Exclusion of liability

a) BuilderShield gives no warranty in relation to the services save for warranties which cannot be contracted out of in accordance with the Australian Consumer Law.

b) BuilderShield shall not be liable for any indirect, special, exemplary, incidental or consequential loss or damage or for any lost profits, lost savings, loss of revenues, loss of agreements or contracts, loss of business opportunity, loss of or damage to goodwill or loss of reputation suffered by the Customer arising from or in any way connected with this Agreement or the provision of the services.

  1. Termination

Either party may terminate this Agreement:

a) Immediately by BuilderShield if the Customer makes any default in making the payment to BuilderShield;

b) Immediately by either party on notice of any breach by the other party of any term of this agreement;

c) Immediately, upon the dissolution, insolvency or any adjudication in bankruptcy of, or any assignment for the benefit of creditors by, either party or if a party ceases to conduct business in the ordinary or normal course.

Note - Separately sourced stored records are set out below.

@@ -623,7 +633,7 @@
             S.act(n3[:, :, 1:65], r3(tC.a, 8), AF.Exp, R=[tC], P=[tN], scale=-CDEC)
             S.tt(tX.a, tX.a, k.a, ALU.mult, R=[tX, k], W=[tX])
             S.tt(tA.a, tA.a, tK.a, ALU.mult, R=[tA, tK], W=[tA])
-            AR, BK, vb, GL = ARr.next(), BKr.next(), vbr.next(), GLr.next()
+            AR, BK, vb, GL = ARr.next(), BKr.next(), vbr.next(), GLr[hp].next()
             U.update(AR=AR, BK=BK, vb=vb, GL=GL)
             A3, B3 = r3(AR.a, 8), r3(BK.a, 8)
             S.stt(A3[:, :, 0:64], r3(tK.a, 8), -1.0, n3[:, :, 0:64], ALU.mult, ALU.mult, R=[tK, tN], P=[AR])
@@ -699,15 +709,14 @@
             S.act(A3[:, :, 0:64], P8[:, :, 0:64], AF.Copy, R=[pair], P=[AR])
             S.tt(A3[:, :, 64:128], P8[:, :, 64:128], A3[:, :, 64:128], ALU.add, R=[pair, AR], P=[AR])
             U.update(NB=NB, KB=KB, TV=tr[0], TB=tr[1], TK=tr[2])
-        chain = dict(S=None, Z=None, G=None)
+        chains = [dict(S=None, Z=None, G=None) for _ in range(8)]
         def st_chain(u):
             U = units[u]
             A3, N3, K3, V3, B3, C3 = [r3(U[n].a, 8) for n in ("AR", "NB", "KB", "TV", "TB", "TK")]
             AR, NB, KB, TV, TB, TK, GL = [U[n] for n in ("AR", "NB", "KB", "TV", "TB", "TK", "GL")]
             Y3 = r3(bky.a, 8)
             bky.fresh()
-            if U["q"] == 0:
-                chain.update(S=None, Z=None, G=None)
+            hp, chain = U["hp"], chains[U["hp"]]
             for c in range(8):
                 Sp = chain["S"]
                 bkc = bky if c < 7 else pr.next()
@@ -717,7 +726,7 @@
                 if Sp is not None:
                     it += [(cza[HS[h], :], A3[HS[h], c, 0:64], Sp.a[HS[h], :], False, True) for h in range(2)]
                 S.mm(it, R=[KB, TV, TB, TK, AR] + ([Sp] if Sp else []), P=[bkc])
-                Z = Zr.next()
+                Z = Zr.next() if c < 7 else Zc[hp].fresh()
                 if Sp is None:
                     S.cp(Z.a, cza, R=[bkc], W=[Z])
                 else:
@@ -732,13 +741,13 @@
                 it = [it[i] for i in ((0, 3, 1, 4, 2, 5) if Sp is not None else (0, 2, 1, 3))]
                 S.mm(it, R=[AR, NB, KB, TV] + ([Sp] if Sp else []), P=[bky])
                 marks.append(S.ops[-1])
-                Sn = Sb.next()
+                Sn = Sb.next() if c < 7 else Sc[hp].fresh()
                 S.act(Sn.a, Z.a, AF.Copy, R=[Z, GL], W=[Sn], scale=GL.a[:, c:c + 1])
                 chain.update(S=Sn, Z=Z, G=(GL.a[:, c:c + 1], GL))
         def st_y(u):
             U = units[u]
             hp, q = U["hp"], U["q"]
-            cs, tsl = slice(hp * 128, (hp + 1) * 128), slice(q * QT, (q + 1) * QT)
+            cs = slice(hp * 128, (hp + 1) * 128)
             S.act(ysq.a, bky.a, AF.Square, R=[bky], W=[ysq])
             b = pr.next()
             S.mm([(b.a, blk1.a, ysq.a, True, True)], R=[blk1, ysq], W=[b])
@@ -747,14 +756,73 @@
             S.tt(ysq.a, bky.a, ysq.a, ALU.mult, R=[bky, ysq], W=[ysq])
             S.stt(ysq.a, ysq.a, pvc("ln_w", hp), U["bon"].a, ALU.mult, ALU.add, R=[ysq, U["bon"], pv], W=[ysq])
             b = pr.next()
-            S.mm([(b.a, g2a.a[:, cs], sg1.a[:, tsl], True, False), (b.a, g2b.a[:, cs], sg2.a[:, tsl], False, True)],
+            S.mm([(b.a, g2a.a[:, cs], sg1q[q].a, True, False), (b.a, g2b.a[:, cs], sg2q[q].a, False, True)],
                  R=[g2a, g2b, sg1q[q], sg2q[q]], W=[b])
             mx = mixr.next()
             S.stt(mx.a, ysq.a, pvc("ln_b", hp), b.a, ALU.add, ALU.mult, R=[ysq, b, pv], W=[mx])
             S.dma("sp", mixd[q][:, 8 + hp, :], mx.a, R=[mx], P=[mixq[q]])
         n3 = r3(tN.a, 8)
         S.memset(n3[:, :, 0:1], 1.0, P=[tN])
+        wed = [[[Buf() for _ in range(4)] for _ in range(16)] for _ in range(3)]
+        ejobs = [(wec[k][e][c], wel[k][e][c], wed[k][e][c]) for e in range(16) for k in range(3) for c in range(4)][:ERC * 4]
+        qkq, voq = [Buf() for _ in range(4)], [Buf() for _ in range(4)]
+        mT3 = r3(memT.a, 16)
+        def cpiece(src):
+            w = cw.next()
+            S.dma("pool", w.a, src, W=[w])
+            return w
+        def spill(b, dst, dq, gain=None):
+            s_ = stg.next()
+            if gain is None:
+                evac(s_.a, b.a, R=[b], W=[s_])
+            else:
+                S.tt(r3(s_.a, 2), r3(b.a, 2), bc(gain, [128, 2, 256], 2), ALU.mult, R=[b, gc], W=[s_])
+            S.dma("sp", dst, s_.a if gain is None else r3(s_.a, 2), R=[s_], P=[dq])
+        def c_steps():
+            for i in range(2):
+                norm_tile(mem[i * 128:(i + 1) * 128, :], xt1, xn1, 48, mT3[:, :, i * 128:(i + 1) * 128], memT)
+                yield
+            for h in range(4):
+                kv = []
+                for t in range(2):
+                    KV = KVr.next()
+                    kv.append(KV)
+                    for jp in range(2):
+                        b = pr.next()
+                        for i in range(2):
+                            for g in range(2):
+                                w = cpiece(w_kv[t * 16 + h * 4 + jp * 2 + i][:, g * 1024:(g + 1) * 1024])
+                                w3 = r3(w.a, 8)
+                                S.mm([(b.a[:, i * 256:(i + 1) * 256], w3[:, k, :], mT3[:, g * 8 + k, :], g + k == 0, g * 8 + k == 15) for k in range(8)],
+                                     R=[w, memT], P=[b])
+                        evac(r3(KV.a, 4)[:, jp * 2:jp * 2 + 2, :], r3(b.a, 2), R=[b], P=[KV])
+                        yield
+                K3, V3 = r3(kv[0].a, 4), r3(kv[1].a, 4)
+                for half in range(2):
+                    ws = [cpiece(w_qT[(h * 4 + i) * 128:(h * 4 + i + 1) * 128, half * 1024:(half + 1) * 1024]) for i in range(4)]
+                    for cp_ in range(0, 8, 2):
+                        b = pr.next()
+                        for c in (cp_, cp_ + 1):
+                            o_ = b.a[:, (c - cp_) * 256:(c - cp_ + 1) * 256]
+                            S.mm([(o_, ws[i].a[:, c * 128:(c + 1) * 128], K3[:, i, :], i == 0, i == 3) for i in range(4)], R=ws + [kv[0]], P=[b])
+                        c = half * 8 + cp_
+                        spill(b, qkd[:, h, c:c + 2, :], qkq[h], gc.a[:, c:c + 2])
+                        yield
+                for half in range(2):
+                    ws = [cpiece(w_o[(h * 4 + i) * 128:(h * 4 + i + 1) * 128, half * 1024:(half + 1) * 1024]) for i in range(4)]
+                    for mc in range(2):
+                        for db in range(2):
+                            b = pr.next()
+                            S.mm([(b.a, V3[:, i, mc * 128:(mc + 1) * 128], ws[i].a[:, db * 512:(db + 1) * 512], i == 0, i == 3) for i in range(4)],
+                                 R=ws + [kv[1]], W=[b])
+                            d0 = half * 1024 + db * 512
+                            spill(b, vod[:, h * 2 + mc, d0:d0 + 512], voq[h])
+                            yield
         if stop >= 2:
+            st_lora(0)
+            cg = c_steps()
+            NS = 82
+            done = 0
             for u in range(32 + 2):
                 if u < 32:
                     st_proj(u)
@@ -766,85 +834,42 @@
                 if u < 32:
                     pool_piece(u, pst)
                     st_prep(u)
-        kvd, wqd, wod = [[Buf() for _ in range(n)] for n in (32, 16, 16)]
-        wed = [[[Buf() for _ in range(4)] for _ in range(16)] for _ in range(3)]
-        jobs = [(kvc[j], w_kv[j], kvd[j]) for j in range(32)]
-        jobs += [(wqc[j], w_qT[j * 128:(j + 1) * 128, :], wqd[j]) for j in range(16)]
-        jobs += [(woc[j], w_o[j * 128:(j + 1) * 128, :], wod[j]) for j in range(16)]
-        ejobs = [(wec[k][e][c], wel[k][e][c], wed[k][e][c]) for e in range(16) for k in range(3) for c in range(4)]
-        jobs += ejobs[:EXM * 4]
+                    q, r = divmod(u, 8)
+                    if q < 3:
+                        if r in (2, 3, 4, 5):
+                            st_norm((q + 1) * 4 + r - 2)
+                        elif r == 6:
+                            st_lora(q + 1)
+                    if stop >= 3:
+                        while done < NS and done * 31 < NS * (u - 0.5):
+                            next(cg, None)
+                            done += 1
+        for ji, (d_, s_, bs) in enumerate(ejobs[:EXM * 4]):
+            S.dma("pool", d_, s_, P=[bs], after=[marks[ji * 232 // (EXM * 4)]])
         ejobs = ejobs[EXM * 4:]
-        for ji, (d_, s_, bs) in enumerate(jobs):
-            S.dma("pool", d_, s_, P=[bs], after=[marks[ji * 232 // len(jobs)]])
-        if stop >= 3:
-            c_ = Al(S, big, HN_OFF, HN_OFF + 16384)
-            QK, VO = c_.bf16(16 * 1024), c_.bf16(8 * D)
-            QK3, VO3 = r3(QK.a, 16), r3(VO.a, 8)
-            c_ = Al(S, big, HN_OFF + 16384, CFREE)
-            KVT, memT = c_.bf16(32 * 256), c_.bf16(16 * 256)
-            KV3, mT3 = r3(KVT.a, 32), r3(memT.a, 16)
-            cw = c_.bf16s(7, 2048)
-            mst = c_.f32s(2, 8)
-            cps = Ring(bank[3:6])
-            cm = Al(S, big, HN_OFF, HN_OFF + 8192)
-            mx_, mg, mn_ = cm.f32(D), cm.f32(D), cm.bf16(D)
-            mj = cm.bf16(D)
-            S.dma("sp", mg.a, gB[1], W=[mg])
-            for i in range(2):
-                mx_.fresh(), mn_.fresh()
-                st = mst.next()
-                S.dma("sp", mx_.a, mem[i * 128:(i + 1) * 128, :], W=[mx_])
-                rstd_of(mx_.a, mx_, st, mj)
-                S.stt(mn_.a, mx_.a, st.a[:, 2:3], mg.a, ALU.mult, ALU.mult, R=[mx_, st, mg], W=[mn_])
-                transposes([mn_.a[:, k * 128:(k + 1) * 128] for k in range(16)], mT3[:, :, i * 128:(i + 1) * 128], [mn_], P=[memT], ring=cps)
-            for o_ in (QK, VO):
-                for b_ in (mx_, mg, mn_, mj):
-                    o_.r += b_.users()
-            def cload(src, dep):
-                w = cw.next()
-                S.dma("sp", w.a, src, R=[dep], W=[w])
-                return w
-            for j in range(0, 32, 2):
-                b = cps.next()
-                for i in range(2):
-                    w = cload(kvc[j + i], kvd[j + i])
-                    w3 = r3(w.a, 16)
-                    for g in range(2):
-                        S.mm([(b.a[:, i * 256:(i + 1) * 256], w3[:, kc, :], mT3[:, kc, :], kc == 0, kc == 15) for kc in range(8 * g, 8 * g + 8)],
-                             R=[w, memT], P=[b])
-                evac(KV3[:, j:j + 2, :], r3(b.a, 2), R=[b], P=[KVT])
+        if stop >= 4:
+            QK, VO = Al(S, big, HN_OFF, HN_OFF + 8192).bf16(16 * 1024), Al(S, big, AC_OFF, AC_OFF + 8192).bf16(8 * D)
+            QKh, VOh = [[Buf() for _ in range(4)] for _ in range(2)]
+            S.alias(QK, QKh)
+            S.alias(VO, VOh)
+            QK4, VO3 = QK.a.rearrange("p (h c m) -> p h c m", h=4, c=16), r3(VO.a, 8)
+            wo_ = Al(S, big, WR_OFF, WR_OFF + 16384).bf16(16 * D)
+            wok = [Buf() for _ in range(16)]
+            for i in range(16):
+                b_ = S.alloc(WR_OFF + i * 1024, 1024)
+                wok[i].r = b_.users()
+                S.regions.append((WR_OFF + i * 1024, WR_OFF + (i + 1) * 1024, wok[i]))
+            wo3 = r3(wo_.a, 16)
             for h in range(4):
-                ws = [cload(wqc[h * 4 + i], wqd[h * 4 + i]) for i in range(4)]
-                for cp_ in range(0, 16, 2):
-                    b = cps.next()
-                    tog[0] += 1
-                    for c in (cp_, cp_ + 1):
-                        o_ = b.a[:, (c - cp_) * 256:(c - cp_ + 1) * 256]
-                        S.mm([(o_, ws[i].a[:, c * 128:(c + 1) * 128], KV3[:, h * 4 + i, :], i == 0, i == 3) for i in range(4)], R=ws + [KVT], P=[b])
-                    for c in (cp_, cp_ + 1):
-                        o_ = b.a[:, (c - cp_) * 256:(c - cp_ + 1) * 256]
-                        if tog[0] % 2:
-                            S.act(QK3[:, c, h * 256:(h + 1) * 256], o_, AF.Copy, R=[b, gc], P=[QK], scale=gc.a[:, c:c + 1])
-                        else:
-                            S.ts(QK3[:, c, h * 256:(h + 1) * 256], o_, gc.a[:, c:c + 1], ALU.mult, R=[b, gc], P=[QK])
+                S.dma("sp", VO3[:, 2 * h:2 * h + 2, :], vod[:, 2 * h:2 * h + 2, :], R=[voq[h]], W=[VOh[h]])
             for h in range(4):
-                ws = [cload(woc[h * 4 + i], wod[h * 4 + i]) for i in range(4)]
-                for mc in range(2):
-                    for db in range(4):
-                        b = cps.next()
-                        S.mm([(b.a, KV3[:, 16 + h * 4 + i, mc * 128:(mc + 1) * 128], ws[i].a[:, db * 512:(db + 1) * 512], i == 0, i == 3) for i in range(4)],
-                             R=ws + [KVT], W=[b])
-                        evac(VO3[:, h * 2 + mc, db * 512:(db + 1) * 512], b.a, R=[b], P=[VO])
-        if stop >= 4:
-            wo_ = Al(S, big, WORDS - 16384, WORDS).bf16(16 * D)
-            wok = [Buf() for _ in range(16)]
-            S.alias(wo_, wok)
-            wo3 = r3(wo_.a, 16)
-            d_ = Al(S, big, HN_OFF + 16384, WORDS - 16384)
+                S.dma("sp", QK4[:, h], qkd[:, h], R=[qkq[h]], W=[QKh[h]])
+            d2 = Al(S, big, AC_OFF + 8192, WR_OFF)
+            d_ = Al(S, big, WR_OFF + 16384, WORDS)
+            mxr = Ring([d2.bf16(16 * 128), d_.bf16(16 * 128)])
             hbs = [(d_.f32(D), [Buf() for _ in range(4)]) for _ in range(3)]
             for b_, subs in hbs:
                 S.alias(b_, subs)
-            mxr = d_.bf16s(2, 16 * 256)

d) In the event this Agreement is terminated:

(i) All outstanding balances owed by the Customer to BuilderShield shall become immediately due and payable to BuilderShield;

(ii) BuilderShield may cease providing access to the Customer’s platform and exercise a lien over any records, information or data it stores on behalf of the Customer under the terms of this agreement;

(iii) BuilderShield may call on any security it has pursuant to this agreement to discharge any debt to BuilderShield calculated in accordance with these terms.

11. Director’s/Personal Guarantee

a) BuilderShield reserves the right to require a Director of a Customer or other individual to provide a personal guarantee in respect any amount owing or as security for future dealings in the course of providing its services.

b) Such a guarantee may include a charging clause over real property that would entitle BuilderShield to lodge a caveat to protect its interests under this Agreement.

c) If the Customer refused to provide such security upon request BuilderShield shall be entitled to immediately cease provision of its services and exercise its rights under this agreement to recover any amount owing including damages, costs and interests.

12. General

a) If any clause or part thereof of these Terms and Conditions is invalid or not enforceable in accordance with its terms, all other terms or parts thereof which are self-sustained and capable of separate enforcement without regard to the invalid or unenforceable clause or part thereof is and will continue to be valid and enforceable in accordance with its term.

b) The Customer agrees that these Terms and Conditions are governed by and construed in accordance with the laws of the State of Victoria and the Customer and BuilderShield submits to the non-exclusive jurisdiction of the Courts of the State of Victoria.

c) BuilderShield may assign all or any part of its rights and obligations without the Client’s consent.

d) If the day on or by which anything is to be done is a Saturday, a Sunday or a public holiday in the place in which it is to be done, then it must be done on the next business day;

e) References to a party are intended to bind their heirs, executors, administrators, successors, and assigns; and

f) Obligations under this agreement affecting more than one party bind them jointly and each of them severally.